In August 2025, Barris faced controversy over a planned CBS sitcom set in post-wildfire Altadena, California. Local residents and commentators argued that the premise risked trivializing the devastation of the Eaton Canyon Fire, which killed dozens and displaced thousands. Some community members described the project as being in "poor taste," while others suggested it could bring attention to Altadena’s recovery if handled sensitively. The debate highlighted broader concerns about how mainstream entertainment portrays communities affected by disaster.

== Personal life ==
Barris married anesthesiologist Dr. Rania "Rainbow" Edwards Barris in 2000. They have six children. His wife filed for divorce in 2014, and Barris filed for divorce in 2019: the couple reconciled and withdrew their divorce petitions both times. Barris filed for divorce a second time in 2022.

== Filmography ==
=== Films ===

| Title | Year | Credited as |  |  |  | Studio | Notes |
| Writer | Director | Producer | Other |
| Barbershop: The Next Cut | 2016 | Yes | No | Yes | No | Metro-Goldwyn-Mayer / Warner Bros. Pictures | Co-producer Co-written with Tracy Oliver |
| Girls Trip | 2017 | Yes | No | No | No | Universal Pictures | Co-written with Tracy Oliver and Erica Rivinoja |
| Little | 2019 | No | No | Yes | No |  |
| Shaft | Yes | No | Executive | No | Warner Bros. Pictures / Netflix | Co-written with Alex Barnow |
| The Witches | 2020 | Yes | No | No | No | Warner Bros.
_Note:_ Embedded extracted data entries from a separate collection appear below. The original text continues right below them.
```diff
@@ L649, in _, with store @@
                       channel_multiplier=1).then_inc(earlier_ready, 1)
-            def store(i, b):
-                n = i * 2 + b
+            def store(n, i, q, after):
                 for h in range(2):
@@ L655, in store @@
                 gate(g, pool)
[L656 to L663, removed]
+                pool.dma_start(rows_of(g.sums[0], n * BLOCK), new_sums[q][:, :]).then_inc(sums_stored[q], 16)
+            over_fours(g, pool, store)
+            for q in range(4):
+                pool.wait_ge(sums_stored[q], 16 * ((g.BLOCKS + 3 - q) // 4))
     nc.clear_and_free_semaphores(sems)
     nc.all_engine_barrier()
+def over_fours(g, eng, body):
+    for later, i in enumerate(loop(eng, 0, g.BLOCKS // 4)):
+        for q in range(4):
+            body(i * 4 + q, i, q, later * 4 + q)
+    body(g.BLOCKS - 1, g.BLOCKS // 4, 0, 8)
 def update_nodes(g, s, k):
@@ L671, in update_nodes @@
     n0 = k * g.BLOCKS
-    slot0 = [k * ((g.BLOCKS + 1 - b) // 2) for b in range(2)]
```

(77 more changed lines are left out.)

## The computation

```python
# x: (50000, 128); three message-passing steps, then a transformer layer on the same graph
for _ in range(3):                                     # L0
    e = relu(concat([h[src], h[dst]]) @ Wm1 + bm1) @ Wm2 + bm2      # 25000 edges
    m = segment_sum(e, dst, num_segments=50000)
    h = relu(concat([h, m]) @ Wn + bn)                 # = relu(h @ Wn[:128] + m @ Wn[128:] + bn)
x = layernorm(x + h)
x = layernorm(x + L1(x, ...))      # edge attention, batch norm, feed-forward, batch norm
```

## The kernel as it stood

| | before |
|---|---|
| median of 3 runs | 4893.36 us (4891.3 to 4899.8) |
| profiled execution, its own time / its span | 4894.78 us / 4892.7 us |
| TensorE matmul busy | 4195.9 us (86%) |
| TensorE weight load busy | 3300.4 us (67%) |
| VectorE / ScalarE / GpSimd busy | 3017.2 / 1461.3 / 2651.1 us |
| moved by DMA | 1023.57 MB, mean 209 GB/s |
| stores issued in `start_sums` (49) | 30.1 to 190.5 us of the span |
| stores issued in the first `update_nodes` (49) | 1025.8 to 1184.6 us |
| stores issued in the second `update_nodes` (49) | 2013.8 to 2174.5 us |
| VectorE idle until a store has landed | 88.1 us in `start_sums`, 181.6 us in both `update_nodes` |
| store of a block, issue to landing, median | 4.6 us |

Pictures | Co-written with Robert Zemeckis and Guillermo del Toro |
| Soul | No | No | No | Yes | Pixar Animation Studios | Special thanks |
| Coming 2 America | 2021 | Yes | No | Executive | No | Amazon Studios / Paramount Pictures | Co-written with Barry W. Blaustein and David Sheffield |
| Cheaper by the Dozen | 2022 | Yes | No | Yes | No | Disney+ / Walt Disney Pictures / 20th Century Studios | Co-written with Jenifer Rice-Genzuk Henry and Craig Titley |
| You People | 2023 | Yes | Yes | Yes | No | Netflix | Directing debut Co-written with Jonah Hill |
| White Men Can't Jump | 2023 | Yes | No | No | No | Hulu / 20th Century Studios | Co-written with Doug Hall |
| The Underdoggs | 2024 | No | No | Yes | No | Metro-Goldwyn-Mayer |  |
| Michael | 2026 | No | No | No | Yes | Lionsgate / GK Films | Additional off-screen literary material |

=== Television series ===

| Title | Year | Credited as |  |  |  |  | Network | Notes |
| Actor | Creator | Director | Writer | Executive producer |
| Girlfriends | 2000–2008 | No | No | No | Yes | No | UPN/The CW |  |
| America's Next Top Model | 2003–2018 | No | Yes | No | No | No | UPN/The CW/VH1 |  |
| Soul Food | 2002–2004 | No | No | No | Yes | No | Showtime |  |
| Like Family | 2004 | No | No | No | Yes | No | The WB |  |
| Listen Up | 2004–2005 | No | No | No | Yes | No | CBS |  |
| The Game | 2006–2014 | No | No | No | Yes | No | The CW/BET |  |
| Are We There Yet? | 2011–2012 | No | No | No | Yes | No | TBS |  |
| I Hate My Teenage Daughter | 2012–2013 | No | No | No | Yes | No | Fox |  |
| Black-ish | 2014–2022 | No | Yes | Yes | Yes | Yes | ABC |  |
| Grown-ish | 2018–2024 | No | Yes | No | Yes | Yes | Freeform |  |
| Mixed-ish | 2019–2021 | No | Yes | No | Yes | Yes | ABC |  |
| Astronomy Club: The Sketch Show | 2019 | No | No | No | No | Yes | Netflix |  |
| BlackAF | 2020 | Yes | Yes | Yes | Yes | Yes | Character: Kenya Barris |
| We the People | 2021 | No | No | No | No | Yes |  |
| Entergalactic | 2022 | No | Yes | No | No | Yes | Television special |
| The Vince Staples Show | 2024–2025 | No | No | No | No | Yes |  |
| Diarra from Detroit | 2024–present | No | No | No | No | Yes | BET+ |  |

==Awards==
In 2019, Black-ish won several NAACP Image Awards. It was named best comedy series and Tracee Ellis Ross and Anthony Anderson took acting honors. Black-ish was the winner of the Entertainment and Children's Peabody Award in 2016. Barris and Black-ish also won the 2017 NAACP Image Award for Outstanding Writing in a Comedy Series. Barris was nominated for the same award in 2018. He was also nominated for a Primetime Emmy Award for Outstanding Comedy Series in 2016, 2017, 2018, and 2021, and a PGA Award for Outstanding Producer of Episodic Television, Comedy for Black-ish in 2014. In 2016, Barris won the Rod Serling Award for Advancing Social Justice Through Popular Media.

In 2018, he donated $1 million to Clark Atlanta University, and was granted an honorary doctorate in humane letters.